Pequeños detalles, grandes impactos.

Cuando un gran barco cambia su rumbo un grado, sólo un grado, la percepción del cambio es nula. Sólo será perceptible a través de los aparatos electrónicos. En cambio, el impacto al final del viaje será grande si el trayecto es largo. Lo mismo ocurre a los que tiran con armas de fuego o con arco, ya sea para la caza o como deporte. Un “mínimo” desvío en el disparo implica errar el tiro.

Lo mismo ocurre en nuestras vidas particulares y en las organizaciones. Un detalle puede arruinar un resultado. También es cierto que un pequeño detalle “a tiempo” puede evitar males mayores y hasta, incluso, conseguir un gran resultado. Roland Topor (escritor, pintor, ilustrador y cineasta francés) dejó escrito: 1 gr de caviar en un kilo de excremento no cambia nada, pero 1 gr de excremento en un kilo de caviar lo cambia todo.

El cuidado de los detalles es siempre importante. En lo personal, todos sabemos aquella llamada que no se hizo y aquella frase inoportuna que lo arruinó todo. También en los negocios. Un buen producto con un mal detalle arruina el producto y nunca embellece el detalle.
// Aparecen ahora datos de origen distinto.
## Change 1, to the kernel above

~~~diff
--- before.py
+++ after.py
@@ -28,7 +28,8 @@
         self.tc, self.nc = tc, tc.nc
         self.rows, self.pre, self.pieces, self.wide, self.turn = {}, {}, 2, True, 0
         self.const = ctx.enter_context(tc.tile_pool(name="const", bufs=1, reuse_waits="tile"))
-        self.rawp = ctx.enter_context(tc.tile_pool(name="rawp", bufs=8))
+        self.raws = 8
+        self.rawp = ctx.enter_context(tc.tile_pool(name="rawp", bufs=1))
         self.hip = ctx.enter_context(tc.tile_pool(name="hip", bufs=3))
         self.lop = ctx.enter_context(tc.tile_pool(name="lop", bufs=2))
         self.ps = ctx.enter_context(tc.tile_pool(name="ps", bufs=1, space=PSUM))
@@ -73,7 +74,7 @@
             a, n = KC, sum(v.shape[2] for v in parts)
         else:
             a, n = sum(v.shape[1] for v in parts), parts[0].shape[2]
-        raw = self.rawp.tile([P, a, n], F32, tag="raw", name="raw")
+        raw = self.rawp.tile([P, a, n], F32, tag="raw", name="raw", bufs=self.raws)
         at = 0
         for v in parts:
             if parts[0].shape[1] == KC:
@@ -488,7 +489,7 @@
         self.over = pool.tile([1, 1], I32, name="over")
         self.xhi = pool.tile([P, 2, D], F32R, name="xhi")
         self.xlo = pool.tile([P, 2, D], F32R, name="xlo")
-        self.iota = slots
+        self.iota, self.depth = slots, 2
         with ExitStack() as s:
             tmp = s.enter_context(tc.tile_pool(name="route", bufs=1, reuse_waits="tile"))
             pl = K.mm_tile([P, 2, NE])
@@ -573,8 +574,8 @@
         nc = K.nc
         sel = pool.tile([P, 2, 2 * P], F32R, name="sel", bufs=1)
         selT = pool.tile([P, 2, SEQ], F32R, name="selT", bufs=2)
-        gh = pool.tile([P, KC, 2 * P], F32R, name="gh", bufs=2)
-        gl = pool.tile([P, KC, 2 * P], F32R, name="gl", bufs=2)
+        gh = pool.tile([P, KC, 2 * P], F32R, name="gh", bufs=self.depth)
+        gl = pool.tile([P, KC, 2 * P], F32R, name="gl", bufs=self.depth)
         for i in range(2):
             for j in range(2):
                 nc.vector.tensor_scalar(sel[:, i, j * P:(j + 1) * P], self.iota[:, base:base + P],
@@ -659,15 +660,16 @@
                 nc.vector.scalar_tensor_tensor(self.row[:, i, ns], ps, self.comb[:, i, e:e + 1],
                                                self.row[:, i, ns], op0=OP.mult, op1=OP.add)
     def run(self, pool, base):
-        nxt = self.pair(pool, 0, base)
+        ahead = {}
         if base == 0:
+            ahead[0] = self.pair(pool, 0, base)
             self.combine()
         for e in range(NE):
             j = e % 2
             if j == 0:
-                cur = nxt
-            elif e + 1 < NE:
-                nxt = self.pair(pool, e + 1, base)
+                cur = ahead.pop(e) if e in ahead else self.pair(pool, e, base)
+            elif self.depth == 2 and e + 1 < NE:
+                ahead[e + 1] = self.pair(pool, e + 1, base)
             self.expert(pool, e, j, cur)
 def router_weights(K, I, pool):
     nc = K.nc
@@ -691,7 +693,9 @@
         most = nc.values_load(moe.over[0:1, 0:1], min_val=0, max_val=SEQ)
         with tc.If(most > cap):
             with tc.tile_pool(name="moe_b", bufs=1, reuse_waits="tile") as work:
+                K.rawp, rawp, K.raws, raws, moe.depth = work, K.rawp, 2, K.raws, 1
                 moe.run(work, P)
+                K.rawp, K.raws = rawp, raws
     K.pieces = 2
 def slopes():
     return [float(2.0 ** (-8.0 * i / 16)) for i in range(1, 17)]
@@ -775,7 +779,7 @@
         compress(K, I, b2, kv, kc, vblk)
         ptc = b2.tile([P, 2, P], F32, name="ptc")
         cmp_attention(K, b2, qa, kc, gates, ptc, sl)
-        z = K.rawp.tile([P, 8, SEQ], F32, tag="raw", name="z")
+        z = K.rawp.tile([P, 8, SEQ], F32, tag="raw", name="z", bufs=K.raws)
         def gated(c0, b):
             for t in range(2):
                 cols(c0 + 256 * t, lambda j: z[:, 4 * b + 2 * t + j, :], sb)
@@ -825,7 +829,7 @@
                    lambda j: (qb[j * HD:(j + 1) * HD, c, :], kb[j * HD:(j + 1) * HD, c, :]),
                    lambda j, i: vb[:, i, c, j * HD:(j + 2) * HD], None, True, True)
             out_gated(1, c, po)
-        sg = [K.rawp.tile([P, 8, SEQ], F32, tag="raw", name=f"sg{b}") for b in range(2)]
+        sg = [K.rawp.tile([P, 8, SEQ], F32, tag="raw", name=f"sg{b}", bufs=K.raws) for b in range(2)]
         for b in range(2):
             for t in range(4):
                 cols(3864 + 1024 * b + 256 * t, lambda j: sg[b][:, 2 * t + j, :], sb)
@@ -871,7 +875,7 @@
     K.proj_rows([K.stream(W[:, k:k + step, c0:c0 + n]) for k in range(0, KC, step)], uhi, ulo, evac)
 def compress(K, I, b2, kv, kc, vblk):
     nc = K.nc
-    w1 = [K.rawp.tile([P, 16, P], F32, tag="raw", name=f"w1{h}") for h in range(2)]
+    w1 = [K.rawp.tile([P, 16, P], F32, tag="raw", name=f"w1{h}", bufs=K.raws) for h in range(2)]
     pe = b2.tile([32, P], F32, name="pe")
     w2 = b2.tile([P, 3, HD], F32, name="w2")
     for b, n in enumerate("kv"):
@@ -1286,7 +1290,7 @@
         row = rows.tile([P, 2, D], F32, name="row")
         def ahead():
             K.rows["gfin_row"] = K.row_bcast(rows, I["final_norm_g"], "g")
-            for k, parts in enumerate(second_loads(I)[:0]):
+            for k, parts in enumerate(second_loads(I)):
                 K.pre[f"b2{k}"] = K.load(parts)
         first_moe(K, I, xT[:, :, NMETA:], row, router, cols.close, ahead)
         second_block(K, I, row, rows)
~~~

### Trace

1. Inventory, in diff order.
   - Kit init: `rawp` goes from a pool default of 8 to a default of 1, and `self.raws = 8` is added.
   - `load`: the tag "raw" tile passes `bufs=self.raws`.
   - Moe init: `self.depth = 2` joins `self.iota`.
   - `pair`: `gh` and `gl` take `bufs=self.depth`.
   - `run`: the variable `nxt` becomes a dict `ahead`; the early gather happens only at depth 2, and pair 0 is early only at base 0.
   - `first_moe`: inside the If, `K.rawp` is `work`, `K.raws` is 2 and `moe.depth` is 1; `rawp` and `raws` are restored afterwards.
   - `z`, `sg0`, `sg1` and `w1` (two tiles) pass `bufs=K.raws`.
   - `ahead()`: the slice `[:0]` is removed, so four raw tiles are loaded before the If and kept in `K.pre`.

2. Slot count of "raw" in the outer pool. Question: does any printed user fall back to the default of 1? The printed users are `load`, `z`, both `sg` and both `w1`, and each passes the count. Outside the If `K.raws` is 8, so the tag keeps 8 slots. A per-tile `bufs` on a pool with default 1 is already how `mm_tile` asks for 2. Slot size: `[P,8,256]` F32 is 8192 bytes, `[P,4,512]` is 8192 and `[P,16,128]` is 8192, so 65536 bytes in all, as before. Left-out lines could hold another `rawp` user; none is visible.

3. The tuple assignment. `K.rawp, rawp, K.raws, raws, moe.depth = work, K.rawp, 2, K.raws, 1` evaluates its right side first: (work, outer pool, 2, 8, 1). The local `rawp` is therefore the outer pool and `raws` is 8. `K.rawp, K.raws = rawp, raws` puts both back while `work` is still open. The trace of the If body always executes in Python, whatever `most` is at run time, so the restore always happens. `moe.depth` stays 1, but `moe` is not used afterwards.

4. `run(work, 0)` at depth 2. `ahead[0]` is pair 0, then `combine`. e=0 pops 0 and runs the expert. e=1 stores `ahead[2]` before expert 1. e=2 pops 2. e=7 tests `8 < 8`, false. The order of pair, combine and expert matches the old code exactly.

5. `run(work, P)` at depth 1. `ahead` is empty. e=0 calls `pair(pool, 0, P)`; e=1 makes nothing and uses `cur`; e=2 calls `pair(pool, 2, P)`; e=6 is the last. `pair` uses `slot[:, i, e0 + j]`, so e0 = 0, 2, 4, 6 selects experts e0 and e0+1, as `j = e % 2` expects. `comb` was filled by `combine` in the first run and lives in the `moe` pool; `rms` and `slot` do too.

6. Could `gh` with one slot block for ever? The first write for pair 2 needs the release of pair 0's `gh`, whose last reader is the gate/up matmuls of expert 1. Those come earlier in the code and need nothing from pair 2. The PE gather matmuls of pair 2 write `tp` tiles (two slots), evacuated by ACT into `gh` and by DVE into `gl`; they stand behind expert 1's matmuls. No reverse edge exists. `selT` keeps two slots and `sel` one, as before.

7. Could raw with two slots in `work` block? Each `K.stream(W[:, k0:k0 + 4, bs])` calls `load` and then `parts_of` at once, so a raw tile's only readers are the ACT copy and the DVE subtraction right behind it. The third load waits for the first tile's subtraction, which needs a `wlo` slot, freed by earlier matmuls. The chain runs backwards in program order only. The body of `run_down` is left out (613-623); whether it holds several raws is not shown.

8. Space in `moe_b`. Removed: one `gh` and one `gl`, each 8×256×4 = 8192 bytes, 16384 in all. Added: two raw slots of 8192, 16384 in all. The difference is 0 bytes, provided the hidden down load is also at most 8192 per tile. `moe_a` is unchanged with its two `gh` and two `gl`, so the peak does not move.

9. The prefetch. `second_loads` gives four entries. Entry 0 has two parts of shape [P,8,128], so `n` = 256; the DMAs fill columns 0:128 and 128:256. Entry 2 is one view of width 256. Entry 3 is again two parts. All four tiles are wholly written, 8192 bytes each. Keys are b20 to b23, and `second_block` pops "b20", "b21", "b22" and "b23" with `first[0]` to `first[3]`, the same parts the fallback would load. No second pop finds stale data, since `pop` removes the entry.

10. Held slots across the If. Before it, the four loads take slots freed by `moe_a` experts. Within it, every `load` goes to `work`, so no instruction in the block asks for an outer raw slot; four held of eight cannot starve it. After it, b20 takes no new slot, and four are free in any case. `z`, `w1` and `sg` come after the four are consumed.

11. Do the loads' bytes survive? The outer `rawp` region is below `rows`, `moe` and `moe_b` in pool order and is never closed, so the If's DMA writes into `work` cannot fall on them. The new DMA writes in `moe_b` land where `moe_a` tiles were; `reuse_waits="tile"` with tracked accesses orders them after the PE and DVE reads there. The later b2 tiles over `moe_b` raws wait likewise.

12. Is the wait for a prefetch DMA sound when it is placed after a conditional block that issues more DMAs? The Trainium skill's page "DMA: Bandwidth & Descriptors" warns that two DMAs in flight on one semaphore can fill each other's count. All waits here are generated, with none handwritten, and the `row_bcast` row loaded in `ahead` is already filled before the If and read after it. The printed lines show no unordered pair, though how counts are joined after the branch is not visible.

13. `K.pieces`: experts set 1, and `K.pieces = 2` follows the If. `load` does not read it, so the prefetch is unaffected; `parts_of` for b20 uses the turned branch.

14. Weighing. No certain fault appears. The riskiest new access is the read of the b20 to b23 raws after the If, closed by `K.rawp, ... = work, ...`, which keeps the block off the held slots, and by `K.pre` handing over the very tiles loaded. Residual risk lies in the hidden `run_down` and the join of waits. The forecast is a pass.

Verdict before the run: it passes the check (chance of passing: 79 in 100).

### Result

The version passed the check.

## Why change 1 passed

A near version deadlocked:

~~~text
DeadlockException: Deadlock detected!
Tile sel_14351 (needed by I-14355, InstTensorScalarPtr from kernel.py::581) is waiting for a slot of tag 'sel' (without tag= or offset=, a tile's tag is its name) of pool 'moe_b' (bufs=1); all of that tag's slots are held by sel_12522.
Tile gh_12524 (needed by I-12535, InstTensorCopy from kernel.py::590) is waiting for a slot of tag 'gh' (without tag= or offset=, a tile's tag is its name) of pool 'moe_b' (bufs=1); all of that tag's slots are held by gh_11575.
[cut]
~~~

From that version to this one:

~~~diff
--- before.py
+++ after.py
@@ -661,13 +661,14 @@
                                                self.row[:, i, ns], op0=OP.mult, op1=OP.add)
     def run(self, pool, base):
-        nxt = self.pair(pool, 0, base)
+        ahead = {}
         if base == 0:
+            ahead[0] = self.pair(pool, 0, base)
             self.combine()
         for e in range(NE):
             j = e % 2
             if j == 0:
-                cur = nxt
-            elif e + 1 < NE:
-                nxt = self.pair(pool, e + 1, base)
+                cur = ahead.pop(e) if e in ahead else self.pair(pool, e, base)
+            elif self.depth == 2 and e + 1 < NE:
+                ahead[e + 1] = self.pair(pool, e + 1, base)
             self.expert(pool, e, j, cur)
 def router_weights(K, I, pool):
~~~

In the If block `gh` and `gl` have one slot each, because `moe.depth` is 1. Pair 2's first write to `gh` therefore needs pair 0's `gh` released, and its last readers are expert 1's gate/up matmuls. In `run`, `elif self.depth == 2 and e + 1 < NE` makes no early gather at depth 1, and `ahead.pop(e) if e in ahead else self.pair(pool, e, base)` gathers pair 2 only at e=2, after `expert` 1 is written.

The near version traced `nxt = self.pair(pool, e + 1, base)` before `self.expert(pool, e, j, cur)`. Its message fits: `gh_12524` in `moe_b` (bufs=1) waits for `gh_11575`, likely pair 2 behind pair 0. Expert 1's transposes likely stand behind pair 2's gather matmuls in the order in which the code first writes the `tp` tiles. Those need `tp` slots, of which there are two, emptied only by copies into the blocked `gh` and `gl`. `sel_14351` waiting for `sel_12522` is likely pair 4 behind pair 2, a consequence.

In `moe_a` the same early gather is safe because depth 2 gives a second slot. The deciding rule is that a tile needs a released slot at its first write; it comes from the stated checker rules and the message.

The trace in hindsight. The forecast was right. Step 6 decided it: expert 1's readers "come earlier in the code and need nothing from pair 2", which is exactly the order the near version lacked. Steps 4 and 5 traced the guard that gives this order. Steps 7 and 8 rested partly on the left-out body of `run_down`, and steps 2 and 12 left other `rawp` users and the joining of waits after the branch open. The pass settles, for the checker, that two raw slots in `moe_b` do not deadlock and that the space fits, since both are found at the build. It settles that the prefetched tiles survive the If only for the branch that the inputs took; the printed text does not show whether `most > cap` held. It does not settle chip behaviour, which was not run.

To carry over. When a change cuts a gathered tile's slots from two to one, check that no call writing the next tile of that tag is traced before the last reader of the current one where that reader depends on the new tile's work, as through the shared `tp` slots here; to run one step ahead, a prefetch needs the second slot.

Seamos positivos, cuántas veces no hemos dicho: “debiéramos haber hecho o dejado de hacer aquello” La corrección de un rumbo con la suficiente antelación puede evitar un desastre o hacer de un mal comienzo un buen final.

Se conoce como “el síndrome del estudiante” la actitud de dejar para más adelante lo de estudiar. Hacerlo el día antes del examen es tarde y, salvo “potra”, siempre preguntan lo que no se ha estudiado. En las organizaciones también ocurre. Se deja para el último momento un sinfín de cuestiones que se perciben como detalles y que acaban siendo detalles determinantes. Todos sabemos el gran impacto económico que los detalles han generado: tolerancias mal calculadas, un defecto en el pedal del acelerador de un coche, y un sinfín de lanzamientos comerciales en los que la publicidad no estaba coordinada.

En el desembarco de Normandía, cuentan las crónicas, lo que significó para las tropas americanas un pequeño detalle. Llegar tarde a la concentración cambió la marea y el rumbo. Otras tropas cuidaron los detalles y desembarcaron con muchos menos problemas.

¿Se dan cuenta del ahorro de recursos (dinero, empleos, vidas, empresas…) que significa fijarse en los detalles, hacerlos bien y aplicarlos correctamente lo antes posible? Una buena gestión valora la importancia del detalle. ¿No es esto una buena manera de ahorrar costes antes que eliminar a quien menos culpa tiene?